Он воодушевленно берет один и жадно кусает его. Мгновение спустя Оукли корчит недовольную мину.

– Этот явно не по мне.

Мне приходится сдерживать смех, потому что он говорит о лимонном с малиной.

– Да, согласна.

Оук кладет его обратно в коробку и берет морковный.

– Этот очень даже ничего.

Я удивлена, что он вообще смог понять вкус, потому что через секунду кусочка уже не было. Очевидно, имея бездонную яму вместо желудка, Оукли засовывает в рот «Красный бархат». Глаза закрываются, а после у него вырывается низкий стон… Он явно наслаждается.

– О, да, – вздыхает он.

По моему позвоночнику ползет желание, и я едва не роняю эту чертову коробку.

Внезапно я понимаю, что он видел меня голой.

И довел до лучшего оргазма в моей жизни.

Когда Оукли подносит большой палец к губам и облизывает его, я с трудом заставляю себя не думать о том, что еще он может делать своим языком.

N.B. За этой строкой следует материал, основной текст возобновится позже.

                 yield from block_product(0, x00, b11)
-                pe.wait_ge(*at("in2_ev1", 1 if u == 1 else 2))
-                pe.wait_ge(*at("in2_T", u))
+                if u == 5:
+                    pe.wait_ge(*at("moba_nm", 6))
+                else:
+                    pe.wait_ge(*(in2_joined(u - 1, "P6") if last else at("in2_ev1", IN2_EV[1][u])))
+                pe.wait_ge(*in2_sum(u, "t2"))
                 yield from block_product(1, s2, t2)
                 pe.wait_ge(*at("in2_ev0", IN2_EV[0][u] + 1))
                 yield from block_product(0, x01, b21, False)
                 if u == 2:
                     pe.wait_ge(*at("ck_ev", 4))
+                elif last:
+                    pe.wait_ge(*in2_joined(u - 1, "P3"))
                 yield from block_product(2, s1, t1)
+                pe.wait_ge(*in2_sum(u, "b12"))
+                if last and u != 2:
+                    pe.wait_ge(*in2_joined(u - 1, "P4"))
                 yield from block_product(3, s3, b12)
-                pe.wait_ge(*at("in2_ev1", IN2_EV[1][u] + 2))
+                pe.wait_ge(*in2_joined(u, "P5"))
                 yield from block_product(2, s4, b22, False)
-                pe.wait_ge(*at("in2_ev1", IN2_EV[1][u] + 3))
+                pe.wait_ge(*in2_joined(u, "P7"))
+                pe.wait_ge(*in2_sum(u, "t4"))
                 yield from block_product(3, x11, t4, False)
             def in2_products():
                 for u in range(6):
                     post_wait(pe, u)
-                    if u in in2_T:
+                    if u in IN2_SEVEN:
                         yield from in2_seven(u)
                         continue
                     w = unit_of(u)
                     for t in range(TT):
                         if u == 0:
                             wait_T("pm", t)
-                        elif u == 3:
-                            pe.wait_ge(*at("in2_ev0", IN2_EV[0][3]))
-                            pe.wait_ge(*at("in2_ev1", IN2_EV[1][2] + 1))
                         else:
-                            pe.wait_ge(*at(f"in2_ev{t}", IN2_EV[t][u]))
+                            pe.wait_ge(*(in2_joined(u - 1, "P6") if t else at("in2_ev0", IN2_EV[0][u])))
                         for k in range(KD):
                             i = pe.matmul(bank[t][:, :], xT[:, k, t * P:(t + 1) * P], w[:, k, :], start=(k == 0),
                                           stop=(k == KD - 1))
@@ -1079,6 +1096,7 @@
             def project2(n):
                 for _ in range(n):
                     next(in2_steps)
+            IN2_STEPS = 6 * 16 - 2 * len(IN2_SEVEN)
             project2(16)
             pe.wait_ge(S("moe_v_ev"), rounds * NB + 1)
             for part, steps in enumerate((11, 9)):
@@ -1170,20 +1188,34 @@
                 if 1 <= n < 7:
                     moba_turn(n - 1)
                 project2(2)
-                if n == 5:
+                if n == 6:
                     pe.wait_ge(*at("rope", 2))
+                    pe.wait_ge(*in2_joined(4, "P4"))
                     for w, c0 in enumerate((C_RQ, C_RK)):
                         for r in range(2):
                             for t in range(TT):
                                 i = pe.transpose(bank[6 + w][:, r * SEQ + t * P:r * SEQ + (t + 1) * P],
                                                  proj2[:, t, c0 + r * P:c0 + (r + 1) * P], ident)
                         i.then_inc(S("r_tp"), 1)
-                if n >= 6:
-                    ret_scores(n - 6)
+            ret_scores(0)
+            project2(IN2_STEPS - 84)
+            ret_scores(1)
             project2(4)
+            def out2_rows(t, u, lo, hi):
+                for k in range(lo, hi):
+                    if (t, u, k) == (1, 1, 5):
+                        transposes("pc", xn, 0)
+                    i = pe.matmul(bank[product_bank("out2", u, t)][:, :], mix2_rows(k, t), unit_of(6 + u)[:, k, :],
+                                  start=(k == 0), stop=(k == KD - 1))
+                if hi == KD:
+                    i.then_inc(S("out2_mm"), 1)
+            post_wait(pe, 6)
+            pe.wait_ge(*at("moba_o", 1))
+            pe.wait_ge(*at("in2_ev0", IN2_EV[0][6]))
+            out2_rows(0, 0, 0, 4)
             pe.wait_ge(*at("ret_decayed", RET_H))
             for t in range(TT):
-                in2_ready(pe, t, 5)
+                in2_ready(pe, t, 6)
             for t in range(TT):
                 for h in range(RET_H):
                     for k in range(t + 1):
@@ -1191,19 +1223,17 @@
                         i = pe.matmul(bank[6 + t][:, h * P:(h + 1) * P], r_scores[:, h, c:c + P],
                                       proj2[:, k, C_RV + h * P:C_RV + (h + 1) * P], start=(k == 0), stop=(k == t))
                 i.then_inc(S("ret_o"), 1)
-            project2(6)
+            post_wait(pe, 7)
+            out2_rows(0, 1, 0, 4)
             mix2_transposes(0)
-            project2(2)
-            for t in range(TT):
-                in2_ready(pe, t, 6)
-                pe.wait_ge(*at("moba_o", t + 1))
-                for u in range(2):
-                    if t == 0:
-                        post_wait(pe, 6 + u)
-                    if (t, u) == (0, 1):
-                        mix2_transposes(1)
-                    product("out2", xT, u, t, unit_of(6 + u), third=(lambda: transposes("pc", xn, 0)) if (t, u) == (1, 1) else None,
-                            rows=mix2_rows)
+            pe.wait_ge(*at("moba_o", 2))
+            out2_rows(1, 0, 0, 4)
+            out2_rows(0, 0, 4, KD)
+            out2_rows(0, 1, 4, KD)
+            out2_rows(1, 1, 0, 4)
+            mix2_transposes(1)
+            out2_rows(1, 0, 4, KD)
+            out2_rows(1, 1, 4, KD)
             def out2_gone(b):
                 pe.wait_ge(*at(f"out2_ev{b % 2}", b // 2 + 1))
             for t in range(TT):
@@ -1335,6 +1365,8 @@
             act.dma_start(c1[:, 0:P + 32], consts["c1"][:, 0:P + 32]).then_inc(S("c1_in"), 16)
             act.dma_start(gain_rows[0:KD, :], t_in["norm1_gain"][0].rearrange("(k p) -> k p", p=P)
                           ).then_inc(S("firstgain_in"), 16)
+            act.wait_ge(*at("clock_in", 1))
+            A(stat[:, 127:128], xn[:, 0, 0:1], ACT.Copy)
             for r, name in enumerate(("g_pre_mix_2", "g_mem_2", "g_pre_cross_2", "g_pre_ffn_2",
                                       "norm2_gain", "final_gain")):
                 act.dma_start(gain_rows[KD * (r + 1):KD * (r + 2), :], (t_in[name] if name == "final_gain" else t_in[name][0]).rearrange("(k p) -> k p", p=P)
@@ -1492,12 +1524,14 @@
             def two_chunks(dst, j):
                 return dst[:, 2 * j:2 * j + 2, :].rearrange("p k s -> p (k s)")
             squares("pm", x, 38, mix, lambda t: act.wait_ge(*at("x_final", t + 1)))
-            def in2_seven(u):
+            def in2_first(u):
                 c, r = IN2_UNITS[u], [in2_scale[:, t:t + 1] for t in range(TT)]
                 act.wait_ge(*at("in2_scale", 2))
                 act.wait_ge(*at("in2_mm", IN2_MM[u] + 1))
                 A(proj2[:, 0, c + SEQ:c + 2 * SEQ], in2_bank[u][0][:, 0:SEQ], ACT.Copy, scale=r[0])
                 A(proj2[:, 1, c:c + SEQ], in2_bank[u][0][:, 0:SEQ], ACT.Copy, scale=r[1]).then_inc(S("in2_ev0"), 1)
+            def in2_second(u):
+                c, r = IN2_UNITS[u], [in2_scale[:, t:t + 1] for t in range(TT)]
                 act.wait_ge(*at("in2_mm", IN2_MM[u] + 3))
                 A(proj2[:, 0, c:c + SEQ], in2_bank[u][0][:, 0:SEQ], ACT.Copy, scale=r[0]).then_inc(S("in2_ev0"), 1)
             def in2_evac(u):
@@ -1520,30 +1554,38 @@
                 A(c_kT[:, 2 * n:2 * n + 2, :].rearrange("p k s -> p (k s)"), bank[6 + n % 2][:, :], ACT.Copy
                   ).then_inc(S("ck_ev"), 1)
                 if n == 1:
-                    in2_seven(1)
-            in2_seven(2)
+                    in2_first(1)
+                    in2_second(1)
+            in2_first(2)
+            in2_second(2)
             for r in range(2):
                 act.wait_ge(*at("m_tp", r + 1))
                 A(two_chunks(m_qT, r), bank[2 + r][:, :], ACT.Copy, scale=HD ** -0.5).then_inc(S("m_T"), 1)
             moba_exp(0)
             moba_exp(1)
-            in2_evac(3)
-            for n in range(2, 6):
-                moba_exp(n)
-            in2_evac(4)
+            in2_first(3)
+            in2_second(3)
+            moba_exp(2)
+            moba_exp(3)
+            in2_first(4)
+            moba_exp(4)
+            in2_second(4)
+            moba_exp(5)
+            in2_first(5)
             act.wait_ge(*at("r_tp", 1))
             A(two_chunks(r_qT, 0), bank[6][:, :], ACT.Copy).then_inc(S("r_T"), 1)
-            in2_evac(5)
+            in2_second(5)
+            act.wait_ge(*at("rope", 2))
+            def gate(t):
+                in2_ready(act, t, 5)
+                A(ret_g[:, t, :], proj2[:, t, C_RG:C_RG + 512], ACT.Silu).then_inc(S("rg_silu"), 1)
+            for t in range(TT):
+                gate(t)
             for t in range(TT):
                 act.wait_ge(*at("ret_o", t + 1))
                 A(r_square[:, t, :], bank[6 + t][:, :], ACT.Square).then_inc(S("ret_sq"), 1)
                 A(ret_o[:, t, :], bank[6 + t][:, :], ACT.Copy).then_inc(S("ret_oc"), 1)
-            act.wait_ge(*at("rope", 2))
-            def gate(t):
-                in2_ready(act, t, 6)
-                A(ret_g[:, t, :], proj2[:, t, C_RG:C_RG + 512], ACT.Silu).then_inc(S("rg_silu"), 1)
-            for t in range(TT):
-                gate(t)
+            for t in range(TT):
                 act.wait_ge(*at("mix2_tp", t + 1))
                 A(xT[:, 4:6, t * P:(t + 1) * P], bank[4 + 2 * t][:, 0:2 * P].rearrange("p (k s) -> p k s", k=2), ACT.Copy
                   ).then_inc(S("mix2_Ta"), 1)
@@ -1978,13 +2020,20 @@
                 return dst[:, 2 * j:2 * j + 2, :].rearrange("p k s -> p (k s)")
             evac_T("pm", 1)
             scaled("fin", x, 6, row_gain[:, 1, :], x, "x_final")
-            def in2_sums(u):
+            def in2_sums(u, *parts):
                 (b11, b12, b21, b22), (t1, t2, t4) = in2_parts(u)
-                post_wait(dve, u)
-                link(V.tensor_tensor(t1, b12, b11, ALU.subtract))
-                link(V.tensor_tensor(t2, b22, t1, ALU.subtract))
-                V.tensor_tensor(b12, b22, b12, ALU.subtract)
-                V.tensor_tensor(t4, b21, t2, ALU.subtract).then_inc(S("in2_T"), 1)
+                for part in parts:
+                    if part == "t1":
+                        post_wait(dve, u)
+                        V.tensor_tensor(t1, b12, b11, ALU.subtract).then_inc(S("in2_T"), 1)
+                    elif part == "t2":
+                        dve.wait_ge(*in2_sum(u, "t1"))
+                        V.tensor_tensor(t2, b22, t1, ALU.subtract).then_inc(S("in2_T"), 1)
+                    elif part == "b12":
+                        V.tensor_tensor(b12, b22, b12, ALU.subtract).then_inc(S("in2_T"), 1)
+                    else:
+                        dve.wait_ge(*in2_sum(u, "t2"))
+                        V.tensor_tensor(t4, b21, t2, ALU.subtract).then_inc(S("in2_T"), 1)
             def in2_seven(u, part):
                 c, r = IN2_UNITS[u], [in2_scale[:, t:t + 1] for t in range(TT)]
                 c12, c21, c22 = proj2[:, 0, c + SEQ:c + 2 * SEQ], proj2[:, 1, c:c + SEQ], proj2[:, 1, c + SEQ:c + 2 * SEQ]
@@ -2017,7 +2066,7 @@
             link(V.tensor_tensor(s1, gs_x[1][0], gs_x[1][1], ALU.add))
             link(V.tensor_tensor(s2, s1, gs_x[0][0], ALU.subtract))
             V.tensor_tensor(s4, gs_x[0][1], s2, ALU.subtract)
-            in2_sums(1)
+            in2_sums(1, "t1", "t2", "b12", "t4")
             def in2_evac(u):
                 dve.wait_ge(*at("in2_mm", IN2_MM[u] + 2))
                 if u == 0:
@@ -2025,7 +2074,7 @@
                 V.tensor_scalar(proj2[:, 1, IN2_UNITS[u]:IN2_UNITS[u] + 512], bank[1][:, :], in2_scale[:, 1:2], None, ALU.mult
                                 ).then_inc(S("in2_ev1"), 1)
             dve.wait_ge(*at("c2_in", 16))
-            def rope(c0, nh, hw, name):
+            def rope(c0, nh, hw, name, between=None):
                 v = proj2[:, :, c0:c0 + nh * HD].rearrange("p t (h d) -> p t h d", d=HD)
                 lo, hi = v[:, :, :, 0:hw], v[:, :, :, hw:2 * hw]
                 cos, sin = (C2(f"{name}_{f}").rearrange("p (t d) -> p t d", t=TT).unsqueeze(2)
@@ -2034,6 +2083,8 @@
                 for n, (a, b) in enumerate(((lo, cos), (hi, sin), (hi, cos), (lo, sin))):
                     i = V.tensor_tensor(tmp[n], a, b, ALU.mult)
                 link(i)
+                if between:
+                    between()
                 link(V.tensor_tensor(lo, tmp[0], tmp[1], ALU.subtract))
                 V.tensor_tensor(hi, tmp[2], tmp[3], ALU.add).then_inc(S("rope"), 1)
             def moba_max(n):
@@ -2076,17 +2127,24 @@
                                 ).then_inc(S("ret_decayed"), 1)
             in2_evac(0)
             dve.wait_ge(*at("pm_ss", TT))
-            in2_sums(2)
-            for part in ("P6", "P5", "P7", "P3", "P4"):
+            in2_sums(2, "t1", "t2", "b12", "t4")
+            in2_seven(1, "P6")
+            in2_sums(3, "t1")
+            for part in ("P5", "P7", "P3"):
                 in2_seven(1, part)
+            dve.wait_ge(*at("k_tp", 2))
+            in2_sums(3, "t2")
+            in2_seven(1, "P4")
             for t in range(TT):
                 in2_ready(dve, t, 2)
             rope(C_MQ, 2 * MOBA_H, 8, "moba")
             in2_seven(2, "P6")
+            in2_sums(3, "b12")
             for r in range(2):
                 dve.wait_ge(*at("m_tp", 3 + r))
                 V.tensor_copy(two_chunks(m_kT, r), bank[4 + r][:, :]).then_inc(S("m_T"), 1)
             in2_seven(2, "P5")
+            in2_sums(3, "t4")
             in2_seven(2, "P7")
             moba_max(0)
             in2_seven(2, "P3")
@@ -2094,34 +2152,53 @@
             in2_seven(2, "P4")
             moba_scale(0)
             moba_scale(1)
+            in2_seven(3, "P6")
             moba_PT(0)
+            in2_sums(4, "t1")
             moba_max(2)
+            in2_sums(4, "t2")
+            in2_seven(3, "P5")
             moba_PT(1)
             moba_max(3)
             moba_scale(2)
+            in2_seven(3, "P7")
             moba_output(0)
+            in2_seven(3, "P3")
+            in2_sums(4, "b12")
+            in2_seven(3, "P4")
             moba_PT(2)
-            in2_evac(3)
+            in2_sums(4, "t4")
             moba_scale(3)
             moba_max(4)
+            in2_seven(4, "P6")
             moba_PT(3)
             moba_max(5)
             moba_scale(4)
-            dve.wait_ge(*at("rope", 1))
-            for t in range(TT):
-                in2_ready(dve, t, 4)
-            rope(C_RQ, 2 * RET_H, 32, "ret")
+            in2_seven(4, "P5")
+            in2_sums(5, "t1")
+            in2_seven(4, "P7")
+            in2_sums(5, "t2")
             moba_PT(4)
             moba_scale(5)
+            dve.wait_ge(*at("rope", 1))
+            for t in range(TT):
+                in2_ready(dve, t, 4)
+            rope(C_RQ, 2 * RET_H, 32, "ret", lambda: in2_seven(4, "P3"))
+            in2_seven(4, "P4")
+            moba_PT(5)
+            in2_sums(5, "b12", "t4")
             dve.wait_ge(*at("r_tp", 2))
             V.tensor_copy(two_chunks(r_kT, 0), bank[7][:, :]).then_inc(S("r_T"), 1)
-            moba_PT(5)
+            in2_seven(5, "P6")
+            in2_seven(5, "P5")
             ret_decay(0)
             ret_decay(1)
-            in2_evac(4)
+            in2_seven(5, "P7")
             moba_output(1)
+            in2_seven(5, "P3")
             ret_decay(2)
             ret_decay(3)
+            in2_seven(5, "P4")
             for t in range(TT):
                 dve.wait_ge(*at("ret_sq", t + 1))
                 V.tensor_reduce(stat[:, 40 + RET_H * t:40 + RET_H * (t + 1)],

– Этот просто потрясающий.

Я облизываю сухие губы.

– Ага.

Он наклоняет голову.

– Почему ты так странно себя ведешь?

Я выпрямляю спину.

– Я не веду себя странно.

Абсолютно точно веду.

Его взгляд пронзает меня насквозь.

– Ведешь. – Аквамариновый взгляд опускается на мои губы, задерживаясь на них. – Не нужно так на меня смотреть, малышка.

От его слов и этих пронизывающих глаз у меня бегут мурашки.

– А то что?

Оукли наклоняется так близко, что его дыхание начинает щекотать мое ухо.

– Я нагну тебя на этой лавочке, зубами сорву твои трусики… – он проводит кончиком носа по моей шее, – и трахну так, что весь колледж услышит, как ты кричишь мое имя.

Внезапно у меня начинает кружиться голова, тело напрягается, и соски проступают сквозь одежду.

– Я…

Недалеко от нас кто-то прочищает горло. Громко. Повернув голову, я вижу Сойер. Ее карие глаза широко распахнуты… а губы бормочут молитву.

Подвинувшись, я создаю необходимую дистанцию между собой и Оукли.

– Привет, Сойер.

– Привет, – ее взгляд мечется между нами, – ребята.